The respondents are the Minister of Transport, the Minister of Cooperative Governance and Traditional Affairs, the Road Traffic Infringement Authority (RTIA), and the RTIA’s Appeals Tribunal. The Minister of Transport and the RTIA have filed notices to oppose the application and they have until the end of September to file their opposing papers.
The Administrative Adjudication of Road Traffic Offences Act (AARTO Act) was passed in 1998 and creates a single national system of road traffic regulation and enforcement through the judiciary. The AARTO Amendment Act, passed in 2019 but not yet in operation, moves the enforcement of traffic laws to an administrative system. When the amendment comes into force, the AARTO system will be rolled out nationwide and the driver demerits points system will commence.

The AARTO Amendment Act was signed into law by the President and published in the Government Gazette in August 2019, but a date for it to come into effect must still be gazetted. In January, Minister of Transport Fikile Mbalula said the amendment would come into effect in June, but this was later delayed due to the effects of Covid-19.
While OUTA believes that measures to improve road safety and reduce fatalities are urgently needed, we believe that the AARTO Amendment Act will not achieve this. AARTO was rolled out in Gauteng 10 years ago and failed spectacularly. Statistics do not support the claim that it will lead to a reduction in fatalities on roads.
The application is supported by an affidavit by Advocate Stefanie Fick, OUTA’s Director of the Accountability Division.
The application calls for the court to declare both the main act and the amendment unconstitutional. This is because this legislation unlawfully intrudes upon the exclusive executive and legislative competence of the local and provincial governments envisaged in the Constitution.

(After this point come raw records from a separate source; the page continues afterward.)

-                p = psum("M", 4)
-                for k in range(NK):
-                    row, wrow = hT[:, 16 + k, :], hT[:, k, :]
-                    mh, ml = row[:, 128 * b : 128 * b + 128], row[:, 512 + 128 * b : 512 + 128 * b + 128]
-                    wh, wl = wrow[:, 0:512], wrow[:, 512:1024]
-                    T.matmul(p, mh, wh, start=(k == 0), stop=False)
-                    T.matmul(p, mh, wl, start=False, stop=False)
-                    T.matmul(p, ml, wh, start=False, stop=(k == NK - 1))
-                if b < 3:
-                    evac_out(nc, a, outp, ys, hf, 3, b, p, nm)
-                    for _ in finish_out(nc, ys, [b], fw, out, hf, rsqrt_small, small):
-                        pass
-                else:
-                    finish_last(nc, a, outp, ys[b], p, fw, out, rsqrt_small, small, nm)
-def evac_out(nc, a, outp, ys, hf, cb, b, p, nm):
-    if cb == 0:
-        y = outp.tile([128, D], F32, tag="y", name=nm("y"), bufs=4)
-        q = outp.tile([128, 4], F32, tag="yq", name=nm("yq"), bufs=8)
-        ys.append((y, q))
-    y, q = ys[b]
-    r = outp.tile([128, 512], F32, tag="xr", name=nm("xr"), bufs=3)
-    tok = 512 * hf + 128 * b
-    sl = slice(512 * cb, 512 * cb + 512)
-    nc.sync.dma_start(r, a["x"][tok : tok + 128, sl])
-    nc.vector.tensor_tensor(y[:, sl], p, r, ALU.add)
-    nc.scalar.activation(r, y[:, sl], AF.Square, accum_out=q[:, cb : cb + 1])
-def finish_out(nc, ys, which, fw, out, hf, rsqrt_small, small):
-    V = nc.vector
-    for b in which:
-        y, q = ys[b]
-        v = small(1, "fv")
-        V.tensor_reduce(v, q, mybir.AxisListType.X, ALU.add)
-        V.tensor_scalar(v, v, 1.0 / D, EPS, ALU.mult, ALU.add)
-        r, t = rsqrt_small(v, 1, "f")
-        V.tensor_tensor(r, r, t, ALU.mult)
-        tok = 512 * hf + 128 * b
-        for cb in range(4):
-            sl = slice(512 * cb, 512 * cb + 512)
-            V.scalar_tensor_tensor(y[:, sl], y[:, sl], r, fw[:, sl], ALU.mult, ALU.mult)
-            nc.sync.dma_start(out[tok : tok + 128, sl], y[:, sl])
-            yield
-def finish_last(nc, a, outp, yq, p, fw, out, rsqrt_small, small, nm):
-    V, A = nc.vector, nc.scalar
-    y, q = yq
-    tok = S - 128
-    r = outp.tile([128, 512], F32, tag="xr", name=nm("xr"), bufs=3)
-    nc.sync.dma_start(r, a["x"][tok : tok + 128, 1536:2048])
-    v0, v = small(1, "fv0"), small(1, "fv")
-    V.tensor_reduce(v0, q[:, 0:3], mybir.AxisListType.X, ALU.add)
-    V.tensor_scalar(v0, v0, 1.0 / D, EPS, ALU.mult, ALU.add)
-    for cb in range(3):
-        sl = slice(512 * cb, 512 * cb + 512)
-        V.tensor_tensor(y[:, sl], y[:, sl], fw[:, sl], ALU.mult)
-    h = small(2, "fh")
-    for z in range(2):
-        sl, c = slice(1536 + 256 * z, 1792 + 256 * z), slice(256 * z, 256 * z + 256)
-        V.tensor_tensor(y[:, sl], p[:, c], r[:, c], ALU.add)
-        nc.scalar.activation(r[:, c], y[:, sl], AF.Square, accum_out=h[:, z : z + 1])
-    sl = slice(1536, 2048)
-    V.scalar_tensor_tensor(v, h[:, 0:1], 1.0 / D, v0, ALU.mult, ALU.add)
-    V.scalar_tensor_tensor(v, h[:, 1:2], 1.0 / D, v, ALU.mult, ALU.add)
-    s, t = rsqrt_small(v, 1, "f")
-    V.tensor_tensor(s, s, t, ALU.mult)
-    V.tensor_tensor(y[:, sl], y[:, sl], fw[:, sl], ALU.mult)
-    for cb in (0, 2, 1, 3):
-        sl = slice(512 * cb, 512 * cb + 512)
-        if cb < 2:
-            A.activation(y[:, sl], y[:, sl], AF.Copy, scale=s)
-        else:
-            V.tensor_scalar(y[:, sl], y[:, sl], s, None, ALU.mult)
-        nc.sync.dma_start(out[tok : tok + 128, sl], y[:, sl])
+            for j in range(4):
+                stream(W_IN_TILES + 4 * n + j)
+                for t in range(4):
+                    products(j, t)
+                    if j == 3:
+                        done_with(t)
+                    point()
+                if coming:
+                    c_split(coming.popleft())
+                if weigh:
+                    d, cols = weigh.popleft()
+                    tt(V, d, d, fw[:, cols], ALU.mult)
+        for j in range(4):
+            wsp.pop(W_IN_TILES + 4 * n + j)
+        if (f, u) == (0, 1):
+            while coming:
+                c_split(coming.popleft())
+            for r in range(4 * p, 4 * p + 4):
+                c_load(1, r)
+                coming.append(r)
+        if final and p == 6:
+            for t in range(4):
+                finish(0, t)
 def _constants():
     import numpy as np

“These constitutional inconsistencies of the AARTO Act and the Amendment Act lie at the very core of both Acts and are not capable of severance without negating the fundamental purpose of the two Acts,” says Fick in her affidavit.
If the court finds that the law is not inconsistent with the Constitution, then OUTA further opposes Section 17 of the Amendment Act. This removes the requirement that service of notices and related documents must be done personally or by registered mail, instead allowing the uses of email, SMS or voice message.

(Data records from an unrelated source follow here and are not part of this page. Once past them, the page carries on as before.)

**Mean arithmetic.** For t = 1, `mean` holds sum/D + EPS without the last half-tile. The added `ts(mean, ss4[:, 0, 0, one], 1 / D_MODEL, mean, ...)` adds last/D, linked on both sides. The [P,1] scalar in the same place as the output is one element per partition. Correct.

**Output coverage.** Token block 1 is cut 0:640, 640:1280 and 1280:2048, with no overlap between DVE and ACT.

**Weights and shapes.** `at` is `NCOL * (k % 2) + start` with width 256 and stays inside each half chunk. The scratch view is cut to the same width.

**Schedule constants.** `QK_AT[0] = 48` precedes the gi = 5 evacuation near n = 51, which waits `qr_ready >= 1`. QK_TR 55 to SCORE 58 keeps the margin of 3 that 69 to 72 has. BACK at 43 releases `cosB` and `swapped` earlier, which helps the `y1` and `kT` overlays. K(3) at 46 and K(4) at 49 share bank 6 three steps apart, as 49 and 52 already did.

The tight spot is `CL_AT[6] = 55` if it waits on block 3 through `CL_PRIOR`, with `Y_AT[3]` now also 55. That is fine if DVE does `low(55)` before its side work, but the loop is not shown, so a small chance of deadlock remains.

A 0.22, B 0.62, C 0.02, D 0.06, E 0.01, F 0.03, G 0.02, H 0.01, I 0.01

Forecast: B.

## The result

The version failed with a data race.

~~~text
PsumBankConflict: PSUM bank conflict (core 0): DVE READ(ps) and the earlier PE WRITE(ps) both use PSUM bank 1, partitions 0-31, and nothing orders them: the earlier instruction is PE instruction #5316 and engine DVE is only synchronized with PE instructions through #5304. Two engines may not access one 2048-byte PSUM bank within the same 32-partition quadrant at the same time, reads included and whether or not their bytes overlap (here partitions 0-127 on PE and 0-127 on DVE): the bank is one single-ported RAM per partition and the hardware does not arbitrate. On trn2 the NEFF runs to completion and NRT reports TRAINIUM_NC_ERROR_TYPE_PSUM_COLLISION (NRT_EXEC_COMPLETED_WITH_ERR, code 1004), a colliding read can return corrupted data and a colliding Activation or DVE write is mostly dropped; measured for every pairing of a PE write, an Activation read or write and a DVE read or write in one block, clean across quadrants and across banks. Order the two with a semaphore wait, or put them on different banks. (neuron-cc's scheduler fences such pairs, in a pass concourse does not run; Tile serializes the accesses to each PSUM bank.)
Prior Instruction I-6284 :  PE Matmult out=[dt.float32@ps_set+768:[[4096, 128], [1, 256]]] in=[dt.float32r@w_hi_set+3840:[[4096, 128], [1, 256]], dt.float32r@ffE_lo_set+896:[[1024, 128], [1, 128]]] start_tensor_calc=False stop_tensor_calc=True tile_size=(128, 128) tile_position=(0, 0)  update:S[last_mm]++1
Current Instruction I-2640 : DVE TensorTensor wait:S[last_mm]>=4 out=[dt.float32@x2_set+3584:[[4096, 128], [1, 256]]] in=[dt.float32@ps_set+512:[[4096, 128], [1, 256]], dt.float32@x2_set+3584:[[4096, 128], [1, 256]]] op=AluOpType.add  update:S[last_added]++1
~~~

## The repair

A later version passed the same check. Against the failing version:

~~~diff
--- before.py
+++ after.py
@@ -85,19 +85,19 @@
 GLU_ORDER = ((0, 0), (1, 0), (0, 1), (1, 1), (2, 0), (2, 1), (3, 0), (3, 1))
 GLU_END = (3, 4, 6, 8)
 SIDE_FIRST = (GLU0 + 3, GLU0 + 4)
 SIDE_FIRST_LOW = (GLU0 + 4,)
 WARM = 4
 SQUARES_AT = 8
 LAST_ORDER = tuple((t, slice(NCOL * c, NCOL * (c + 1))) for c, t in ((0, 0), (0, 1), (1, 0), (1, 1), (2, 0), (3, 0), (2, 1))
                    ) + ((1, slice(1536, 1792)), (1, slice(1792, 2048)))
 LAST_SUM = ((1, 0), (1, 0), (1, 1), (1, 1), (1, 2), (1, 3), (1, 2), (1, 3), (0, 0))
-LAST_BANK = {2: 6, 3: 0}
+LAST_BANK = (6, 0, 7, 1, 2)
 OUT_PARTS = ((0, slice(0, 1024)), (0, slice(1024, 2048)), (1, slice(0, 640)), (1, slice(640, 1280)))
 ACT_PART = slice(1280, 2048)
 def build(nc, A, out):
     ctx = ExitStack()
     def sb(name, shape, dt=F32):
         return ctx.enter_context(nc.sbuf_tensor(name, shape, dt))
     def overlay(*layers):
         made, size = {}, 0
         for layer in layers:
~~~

“Given the serious consequences that may follow an infringement, such service is manifestly inadequate,” says Fick.
Kelly says the RFA continues to advocate for a properly focused, resourced and pro-active road traffic policing strategy by all authorities concerned – not the currently proposed cumbersome and questionable point demerit system and all the costs linked to operating it. Proof of achieving better behaviour on the roads was loudly proclaimed by the Minister of Transport regarding the recent successes achieved in the December 2019 festive season traffic safety strategy.

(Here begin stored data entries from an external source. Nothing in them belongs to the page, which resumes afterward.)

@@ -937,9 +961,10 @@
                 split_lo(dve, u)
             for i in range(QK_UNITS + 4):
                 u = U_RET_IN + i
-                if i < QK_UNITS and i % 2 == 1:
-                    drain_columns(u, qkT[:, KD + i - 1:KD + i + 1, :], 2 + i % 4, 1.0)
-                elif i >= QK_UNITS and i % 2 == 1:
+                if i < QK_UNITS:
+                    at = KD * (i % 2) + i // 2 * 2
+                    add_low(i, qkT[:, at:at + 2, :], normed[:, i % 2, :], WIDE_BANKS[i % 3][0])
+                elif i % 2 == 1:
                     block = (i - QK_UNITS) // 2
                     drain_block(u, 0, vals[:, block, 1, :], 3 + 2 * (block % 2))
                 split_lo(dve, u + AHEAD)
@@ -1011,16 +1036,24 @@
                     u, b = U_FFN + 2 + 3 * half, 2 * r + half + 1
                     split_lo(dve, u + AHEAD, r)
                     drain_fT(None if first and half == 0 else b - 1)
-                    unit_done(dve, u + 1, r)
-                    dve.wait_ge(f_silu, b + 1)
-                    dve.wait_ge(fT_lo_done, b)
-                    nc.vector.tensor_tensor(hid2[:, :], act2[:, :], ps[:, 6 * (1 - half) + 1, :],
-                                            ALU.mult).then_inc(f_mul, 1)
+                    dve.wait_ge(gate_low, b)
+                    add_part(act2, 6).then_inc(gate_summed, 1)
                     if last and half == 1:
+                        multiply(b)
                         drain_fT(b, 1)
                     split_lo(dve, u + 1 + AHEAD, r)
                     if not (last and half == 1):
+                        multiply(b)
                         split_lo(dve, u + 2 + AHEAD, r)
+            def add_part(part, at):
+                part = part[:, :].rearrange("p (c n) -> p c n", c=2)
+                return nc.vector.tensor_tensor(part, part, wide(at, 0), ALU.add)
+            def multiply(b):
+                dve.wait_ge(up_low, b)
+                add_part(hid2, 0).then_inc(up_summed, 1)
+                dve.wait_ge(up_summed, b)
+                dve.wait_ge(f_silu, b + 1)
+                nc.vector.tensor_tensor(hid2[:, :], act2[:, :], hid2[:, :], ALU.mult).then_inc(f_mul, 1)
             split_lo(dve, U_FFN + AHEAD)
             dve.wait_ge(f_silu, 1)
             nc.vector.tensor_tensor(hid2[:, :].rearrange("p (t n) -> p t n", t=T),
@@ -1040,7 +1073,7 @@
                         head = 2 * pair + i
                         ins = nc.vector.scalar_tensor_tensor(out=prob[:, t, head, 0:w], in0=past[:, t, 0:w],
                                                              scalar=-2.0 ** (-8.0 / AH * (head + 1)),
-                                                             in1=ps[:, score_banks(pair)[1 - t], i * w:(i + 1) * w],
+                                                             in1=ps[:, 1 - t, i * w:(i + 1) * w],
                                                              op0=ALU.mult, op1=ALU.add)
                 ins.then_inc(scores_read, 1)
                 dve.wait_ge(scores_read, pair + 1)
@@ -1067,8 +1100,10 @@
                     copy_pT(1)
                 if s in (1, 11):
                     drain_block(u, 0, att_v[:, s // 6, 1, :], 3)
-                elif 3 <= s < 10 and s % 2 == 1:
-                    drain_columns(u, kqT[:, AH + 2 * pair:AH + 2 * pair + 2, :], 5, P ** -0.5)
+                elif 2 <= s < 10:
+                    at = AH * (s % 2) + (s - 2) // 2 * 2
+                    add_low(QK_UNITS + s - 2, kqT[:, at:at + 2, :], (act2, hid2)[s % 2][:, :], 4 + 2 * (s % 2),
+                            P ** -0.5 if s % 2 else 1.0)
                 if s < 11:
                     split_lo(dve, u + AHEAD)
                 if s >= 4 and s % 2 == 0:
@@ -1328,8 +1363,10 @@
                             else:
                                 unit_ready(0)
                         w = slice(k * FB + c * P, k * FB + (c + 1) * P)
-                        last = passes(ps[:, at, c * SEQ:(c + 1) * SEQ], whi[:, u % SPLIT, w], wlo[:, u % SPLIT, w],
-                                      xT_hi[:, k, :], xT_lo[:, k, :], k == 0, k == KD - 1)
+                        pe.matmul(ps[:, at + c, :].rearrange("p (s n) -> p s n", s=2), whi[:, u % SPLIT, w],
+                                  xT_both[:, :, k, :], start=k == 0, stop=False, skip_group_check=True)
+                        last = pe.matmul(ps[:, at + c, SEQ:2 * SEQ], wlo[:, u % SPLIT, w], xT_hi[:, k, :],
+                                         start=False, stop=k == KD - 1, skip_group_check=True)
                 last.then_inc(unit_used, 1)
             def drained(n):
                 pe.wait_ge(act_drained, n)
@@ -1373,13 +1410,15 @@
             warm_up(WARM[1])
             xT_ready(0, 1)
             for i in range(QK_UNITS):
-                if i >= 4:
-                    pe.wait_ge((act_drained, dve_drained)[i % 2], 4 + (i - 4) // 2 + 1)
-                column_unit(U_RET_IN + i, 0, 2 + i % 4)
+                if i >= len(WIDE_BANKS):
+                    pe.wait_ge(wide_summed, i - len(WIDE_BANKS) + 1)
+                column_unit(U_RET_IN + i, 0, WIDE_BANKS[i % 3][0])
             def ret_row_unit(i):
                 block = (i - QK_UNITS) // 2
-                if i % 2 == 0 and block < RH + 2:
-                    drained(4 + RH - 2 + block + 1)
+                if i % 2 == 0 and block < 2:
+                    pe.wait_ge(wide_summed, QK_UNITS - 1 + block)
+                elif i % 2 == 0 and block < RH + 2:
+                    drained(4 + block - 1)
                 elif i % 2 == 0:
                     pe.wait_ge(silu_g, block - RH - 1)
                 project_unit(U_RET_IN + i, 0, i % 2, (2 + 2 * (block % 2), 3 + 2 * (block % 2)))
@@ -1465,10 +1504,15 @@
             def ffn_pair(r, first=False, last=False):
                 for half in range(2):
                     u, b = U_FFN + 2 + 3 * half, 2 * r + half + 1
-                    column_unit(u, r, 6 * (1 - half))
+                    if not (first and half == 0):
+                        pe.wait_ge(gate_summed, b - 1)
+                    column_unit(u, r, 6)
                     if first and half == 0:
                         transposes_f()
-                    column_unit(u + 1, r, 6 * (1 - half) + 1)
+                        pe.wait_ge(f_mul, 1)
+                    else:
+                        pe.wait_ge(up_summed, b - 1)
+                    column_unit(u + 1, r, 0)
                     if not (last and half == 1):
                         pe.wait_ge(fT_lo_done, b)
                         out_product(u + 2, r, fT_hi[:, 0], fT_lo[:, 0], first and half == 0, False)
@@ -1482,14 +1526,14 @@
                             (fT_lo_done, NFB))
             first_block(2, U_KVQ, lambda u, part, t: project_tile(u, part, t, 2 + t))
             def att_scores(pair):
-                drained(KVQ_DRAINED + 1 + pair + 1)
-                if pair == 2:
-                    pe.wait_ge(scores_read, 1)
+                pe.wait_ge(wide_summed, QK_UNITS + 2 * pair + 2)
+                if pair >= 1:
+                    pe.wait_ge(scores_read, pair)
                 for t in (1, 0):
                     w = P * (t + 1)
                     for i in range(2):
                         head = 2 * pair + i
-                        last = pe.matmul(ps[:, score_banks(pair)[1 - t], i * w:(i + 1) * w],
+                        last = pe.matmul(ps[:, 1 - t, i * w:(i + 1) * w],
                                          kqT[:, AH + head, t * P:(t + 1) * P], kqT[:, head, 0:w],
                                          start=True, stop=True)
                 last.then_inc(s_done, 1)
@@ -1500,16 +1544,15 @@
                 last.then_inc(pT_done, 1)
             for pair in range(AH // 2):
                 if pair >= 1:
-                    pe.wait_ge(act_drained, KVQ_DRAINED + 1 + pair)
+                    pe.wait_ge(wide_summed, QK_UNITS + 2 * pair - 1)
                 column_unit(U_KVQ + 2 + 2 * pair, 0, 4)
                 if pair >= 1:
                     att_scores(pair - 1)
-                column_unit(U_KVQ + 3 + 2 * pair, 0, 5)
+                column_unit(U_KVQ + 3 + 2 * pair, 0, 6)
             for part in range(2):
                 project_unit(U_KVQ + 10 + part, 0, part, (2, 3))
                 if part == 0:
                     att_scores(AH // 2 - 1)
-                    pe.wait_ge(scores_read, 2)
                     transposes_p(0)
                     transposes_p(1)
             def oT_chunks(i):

“The RFA does not see how issuing points to vehicles will change the behaviour of people, but it will definitely go a long way to destroying both the resale value of vehicles, as well as the capex value within various businesses,” he continues.
“The authorities need to focus on changing driver behaviour, rather than on a system aimed at collecting revenue to support an administrative system. The RFA supports interventions which serve to improve the safety of the country’s roads and reduce incidents, injuries and fatalities. One of the key priorities of the RFA is the safety of all drivers on our roads and we have no objection in principle to a demerit system applied to South African drivers.”

Many countries have successful driver systems with demerit points; However, these are all easy to use, fair, effective and not based on generating revenue at every point in the process.
“The system must assist in improving driving standards, and thereby contribute to reducing accidents, injuries and fatalities,” adds Kelly.
“The RFA believes that AARTO could be very effective if the proposed regulations were amended to reduce unnecessary bureaucracy and costs. Demerit access systems have been successfully implemented in other countries. These systems have a fair fine re-direction process and no vehicle demerit points.”